Amendments had been made to the Criminal Appeal Act and the Protection of Human Rights Act, to strengthen the powers of the National Human Rights Commission; the Protection from Domestic Violence Act; the Prevention of Terrorism (Amendment) Act; and the Extradition Act.

The National Preventive Mechanism Division of the National Human Rights Commission was tasked with providing human rights training to prison officers, for which it drew on the Istanbul Protocol, conducting regular visits to prisons and thorough investigations into deaths in custody and allegations of violence against detainees.

The Police Complaints Division was also operational. Since 2014, it had received 2,177 complaints, of which 1,875 had already been disposed of, 294 were being investigated and the remainder had been referred to either the Director of Public Prosecutions for advice or the Disciplined Forces Service Commission for appropriate disciplinary action. To address allegations of police brutality in a more expeditious manner, the Government had established the Independent Police Complaints Commission, which was to be chaired by a former Supreme Court judge.

In 2015, an interministerial committee had been established under the aegis of the Attorney General’s Office to examine issues related to trafficking in persons, including children. As part of efforts to combat trafficking, the committee was finalizing a draft national action plan and had developed a capacity-building programme for a range of relevant stakeholders.

Given that foreign workers from Bangladesh, China, India and Madagascar, among other countries, travelled regularly to and from Mauritius, and that some of those persons had reportedly been involved in human trafficking, controls had been tightened at points of entry to prevent the illegal entry and exploitation of foreign workers.

Combating the scourge of domestic violence was high on the Government’s agenda. The Ministry of Gender Equality, Child Development and Family Welfare had already implemented an array of measures in that respect, including improvements to the legislative framework, awareness-raising campaigns and advocacy through the media. Moreover, the Protection from Domestic Violence Act had been amended in 2007, 2011 and 2016 to reinforce the protection measures in place for victims.

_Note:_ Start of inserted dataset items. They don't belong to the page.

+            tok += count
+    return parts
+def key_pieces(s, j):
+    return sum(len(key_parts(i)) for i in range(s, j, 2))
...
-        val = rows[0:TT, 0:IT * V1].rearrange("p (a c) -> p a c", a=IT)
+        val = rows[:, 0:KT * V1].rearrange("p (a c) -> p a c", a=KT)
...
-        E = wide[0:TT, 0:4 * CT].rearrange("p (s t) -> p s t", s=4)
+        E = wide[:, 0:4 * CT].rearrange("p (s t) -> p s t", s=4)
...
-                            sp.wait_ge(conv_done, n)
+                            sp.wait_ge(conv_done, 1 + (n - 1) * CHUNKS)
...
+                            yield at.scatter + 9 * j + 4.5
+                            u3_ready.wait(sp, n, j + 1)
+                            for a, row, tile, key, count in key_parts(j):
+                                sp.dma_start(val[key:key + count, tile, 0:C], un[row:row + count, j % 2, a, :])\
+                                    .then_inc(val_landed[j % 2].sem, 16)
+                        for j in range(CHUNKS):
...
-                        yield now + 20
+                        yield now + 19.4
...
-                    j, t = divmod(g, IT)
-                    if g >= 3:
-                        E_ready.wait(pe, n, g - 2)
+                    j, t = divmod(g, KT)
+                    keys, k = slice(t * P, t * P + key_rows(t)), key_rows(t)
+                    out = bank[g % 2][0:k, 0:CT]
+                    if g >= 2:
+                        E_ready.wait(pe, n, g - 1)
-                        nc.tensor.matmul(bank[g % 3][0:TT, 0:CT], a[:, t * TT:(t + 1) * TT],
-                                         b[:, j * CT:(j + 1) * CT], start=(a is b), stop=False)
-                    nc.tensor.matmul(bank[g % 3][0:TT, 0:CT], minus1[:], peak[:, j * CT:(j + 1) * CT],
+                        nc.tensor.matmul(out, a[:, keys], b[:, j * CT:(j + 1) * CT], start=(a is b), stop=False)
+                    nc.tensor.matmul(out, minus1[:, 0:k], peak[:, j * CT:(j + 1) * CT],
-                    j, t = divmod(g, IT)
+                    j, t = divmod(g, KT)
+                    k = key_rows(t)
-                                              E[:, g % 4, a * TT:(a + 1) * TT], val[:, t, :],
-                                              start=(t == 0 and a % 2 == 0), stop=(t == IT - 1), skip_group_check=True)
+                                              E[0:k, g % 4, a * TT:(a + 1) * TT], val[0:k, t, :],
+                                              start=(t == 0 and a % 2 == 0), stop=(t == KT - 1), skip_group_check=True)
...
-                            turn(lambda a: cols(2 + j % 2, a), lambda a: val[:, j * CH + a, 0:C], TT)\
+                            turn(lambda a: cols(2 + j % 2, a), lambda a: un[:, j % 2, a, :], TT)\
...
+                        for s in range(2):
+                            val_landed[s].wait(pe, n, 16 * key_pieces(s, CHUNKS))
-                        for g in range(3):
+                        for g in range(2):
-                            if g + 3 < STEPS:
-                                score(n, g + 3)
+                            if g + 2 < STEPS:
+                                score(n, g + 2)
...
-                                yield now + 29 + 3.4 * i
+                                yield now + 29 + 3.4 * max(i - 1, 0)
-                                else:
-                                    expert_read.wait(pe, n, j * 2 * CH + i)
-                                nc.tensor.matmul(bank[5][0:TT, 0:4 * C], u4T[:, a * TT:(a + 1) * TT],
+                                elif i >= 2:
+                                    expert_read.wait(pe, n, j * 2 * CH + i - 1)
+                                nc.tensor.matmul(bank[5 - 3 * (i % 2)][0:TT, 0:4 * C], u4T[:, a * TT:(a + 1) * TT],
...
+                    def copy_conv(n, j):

Pursuant to the Government Programme 2015-2019, the National Coalition against Domestic Violence Committee had been created to work on an appropriate framework for the protection of victims. In its first report, published in December 2015, the Committee had recommended the establishment of a command centre against domestic violence and an observatory on gender-based domestic violence and the development of procedures to keep victims safe and away from perpetrators. Between 2015 and 2016, there had been a 19 per cent increase in the number of reports of domestic violence filed with the authorities.

The Child Protection and Care Bill was a priority piece of legislation that was expected to be brought before the National Assembly in 2018. The Child Protection Act of 1994 was under review. In that context, it was likely that the issue of corporal punishment and the “child beyond control” regime would be considered.

The Government intended to prepare a bill modelled on the United Kingdom Police and Criminal Evidence Act to address the system of provisional charges and had requested the assistance of an international consultant for that purpose. The consultant, Mr. Geoffrey Rivlin, QC, had submitted a first report that was being examined by the Attorney General’s Office.

Since 2012, annual consultations had been held with all relevant stakeholders to take stock of the progress made in implementing the National Human Rights Action Plan 2012-2020. According to an initial progress report published in December 2014, at least 80 per cent of the recommendations in the Plan were being implemented.

The Government regarded torture as one of the worst human rights violations and fully supported international initiatives to end the practice. In that connection, Mauritius wished to reaffirm its sovereignty over the Chagos Archipelago, which formed an integral part of its territory under both international and domestic law. It strongly condemned the illegal excision of the Archipelago from Mauritian territory in 1965 and the shameful eviction of Mauritians of Chagossian origin who had been residing there. It also condemned, in line with article 4 of the Convention, the use of Diego Garcia as a transit point for rendition flights carrying persons to countries where they risked being subjected to torture or ill-treatment.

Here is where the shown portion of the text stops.